Week 22 - Observability, Cost, Eval Pipelines, MLOps¶
22.1 Conceptual Core¶
- ML observability has two layers above the system observability you already learned:
- Model observability: prediction distribution drift, input feature drift, output quality (toxicity, refusals, hallucinations). Tools: Arize, Fiddler, WhyLabs, Langfuse.
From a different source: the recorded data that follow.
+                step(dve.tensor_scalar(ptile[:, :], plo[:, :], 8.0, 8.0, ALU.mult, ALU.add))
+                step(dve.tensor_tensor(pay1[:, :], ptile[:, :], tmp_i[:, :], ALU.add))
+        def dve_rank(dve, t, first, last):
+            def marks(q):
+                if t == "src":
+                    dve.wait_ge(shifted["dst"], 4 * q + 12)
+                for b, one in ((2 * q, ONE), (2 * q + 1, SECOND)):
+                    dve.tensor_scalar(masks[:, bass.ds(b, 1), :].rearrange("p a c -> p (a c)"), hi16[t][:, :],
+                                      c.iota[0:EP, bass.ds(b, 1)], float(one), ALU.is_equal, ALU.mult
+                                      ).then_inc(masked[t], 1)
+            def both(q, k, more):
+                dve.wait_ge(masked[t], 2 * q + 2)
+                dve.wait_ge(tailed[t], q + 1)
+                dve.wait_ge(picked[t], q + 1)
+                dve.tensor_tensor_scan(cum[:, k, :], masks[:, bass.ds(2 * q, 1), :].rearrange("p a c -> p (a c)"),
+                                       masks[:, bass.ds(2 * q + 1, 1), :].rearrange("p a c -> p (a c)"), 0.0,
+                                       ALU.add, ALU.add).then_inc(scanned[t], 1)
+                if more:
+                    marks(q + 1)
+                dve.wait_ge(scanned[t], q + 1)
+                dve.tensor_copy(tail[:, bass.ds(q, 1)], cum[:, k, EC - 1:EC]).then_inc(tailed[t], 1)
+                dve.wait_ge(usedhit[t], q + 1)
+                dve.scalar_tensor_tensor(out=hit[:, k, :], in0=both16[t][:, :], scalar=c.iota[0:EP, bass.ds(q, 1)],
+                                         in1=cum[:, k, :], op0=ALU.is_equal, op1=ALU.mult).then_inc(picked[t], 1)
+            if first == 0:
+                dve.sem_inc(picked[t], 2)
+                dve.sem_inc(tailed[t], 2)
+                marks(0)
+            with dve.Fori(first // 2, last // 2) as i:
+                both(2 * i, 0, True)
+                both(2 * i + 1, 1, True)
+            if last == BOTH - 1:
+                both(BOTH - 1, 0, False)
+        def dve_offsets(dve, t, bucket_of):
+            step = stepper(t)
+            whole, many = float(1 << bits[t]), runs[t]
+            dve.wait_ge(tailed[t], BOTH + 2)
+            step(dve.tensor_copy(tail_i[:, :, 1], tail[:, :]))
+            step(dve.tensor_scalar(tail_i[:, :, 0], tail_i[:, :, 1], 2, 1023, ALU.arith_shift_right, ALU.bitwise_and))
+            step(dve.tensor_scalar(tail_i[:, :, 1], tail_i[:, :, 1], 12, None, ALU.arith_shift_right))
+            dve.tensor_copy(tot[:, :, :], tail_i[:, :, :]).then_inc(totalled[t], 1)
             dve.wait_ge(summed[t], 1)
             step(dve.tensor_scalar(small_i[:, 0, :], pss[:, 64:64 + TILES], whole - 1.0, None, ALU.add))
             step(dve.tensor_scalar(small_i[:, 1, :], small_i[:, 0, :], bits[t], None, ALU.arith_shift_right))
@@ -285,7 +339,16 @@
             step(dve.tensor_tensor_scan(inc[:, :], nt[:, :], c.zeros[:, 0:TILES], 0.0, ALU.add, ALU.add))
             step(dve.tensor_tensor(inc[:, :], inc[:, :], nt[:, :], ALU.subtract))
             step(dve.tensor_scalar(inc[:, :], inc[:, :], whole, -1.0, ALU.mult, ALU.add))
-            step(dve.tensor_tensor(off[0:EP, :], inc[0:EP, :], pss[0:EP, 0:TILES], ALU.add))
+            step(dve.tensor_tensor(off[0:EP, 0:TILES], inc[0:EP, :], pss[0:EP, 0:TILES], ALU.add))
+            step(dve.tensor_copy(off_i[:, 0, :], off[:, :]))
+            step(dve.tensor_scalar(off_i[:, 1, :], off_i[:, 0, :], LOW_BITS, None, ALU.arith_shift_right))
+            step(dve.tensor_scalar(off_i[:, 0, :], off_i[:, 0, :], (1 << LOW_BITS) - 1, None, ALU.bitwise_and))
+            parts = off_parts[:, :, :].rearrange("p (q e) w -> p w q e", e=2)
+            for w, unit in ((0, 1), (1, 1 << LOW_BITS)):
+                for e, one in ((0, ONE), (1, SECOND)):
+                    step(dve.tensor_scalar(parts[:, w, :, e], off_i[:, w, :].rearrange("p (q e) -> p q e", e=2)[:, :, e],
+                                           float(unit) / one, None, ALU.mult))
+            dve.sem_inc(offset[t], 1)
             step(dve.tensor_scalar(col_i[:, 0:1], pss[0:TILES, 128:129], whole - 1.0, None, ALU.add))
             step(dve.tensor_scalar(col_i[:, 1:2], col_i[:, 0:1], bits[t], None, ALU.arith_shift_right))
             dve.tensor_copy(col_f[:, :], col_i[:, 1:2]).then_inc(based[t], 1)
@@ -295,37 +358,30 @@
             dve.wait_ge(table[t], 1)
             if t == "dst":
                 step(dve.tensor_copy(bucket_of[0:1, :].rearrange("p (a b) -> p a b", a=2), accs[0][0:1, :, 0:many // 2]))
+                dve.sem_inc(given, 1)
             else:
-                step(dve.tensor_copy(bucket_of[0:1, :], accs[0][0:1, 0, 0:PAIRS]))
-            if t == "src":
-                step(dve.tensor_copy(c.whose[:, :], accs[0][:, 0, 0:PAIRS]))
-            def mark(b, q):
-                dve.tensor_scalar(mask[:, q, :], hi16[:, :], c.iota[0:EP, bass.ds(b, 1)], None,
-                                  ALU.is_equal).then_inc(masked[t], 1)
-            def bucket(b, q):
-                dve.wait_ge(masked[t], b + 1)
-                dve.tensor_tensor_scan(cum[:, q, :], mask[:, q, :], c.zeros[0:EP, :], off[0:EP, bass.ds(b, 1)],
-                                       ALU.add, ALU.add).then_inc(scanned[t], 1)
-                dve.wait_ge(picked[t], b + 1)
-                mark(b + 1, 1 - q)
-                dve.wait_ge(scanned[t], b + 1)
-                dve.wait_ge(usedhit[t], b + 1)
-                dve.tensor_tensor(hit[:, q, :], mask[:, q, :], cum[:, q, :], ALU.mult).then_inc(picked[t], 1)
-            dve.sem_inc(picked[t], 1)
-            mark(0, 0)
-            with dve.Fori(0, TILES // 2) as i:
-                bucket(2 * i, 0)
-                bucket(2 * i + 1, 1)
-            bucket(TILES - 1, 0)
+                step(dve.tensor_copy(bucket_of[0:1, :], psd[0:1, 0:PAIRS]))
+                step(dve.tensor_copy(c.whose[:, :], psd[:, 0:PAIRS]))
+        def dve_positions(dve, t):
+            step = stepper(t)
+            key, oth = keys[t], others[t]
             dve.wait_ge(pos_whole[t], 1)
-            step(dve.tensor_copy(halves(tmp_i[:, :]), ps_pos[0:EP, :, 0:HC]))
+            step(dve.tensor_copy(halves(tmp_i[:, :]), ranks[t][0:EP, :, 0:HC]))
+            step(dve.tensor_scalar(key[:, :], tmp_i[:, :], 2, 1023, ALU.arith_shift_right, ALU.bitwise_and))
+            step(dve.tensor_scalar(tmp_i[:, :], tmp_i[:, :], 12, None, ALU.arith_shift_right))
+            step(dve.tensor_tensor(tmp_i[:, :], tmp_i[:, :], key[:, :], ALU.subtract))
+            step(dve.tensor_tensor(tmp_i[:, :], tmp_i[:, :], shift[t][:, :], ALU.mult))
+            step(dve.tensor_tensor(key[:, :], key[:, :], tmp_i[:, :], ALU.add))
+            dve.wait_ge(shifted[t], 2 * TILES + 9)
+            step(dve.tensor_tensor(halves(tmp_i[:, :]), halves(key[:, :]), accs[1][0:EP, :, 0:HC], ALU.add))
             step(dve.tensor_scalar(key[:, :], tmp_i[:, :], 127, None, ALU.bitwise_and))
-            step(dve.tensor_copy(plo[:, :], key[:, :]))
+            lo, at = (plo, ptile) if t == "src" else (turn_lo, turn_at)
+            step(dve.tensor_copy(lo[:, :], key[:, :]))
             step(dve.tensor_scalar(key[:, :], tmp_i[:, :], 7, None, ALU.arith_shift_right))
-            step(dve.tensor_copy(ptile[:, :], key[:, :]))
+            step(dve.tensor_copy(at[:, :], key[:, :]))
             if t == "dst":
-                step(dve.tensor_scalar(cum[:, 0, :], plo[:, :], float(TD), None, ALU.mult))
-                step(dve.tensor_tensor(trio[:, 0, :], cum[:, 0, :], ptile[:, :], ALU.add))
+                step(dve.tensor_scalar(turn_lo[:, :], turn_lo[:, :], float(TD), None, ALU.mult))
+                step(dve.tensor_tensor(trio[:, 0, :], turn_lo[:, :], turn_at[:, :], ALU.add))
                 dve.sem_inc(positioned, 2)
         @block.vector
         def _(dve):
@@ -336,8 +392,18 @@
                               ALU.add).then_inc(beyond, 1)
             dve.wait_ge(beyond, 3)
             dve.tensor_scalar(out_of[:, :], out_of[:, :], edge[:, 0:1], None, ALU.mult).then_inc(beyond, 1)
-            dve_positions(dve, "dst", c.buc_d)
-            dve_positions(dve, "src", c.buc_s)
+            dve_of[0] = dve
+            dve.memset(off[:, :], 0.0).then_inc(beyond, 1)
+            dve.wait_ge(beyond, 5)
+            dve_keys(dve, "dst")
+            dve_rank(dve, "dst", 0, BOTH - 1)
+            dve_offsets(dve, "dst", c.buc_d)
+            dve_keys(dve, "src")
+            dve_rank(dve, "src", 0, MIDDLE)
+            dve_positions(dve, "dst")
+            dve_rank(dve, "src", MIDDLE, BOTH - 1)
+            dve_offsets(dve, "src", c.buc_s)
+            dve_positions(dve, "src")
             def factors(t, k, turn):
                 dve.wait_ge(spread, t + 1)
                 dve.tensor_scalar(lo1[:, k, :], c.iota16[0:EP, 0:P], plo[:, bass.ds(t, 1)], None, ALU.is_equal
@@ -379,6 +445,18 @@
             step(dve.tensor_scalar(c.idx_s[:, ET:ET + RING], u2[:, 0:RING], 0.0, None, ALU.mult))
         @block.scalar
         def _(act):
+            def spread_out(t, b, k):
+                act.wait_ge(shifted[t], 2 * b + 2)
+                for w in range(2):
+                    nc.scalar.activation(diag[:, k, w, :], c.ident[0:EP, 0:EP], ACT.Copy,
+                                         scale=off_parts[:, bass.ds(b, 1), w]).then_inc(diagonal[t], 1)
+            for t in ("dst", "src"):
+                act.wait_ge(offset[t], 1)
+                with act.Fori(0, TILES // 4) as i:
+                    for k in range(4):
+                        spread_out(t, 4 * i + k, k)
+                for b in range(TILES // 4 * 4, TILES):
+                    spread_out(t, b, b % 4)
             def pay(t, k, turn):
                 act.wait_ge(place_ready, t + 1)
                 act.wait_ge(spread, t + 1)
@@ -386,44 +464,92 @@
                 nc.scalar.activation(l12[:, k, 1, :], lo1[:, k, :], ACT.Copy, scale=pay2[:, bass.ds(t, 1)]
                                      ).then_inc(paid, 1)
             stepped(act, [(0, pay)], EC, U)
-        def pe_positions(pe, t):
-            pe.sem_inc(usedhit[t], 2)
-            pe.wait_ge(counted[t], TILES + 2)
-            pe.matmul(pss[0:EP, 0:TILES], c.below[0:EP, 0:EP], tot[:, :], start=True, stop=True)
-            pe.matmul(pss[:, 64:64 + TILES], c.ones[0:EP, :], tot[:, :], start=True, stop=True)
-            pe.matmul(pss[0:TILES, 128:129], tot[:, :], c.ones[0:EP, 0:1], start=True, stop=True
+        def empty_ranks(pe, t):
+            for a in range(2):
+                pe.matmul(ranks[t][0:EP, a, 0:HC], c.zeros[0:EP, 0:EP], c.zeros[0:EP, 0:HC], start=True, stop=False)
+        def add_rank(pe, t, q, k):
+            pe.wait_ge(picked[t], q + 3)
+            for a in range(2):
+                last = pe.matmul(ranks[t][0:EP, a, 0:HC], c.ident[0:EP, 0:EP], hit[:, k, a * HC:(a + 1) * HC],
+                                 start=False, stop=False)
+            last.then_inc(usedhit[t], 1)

- Eval pipelines: continuous evaluation on benchmarks (MMLU, HumanEval, internal eval sets). Tools: lm-evaluation-harness, OpenAI Evals, Inspect AI, internal bespoke harnesses.
- Cost observability: per-team / per-product / per-feature attribution. GPU-hours × $/hour, plus fixed-cost amortization. OpenCost (week 22 of K8s curriculum) plus model-aware tagging.
22.2 Mechanical Detail¶
- Eval-as-CI: every model checkpoint runs through a fixed eval suite. Regressions block promotion. The "tests" of ML.
- Tracing for LLM applications (vs traditional traces): a single user request fans out to multiple LLM calls, embeddings, retrievals, tool uses. OTel + Langfuse / LangSmith capture the call tree with prompts, responses, latencies, costs.
- Drift detection:
- Input drift: PSI (Population Stability Index), KS test on feature distributions.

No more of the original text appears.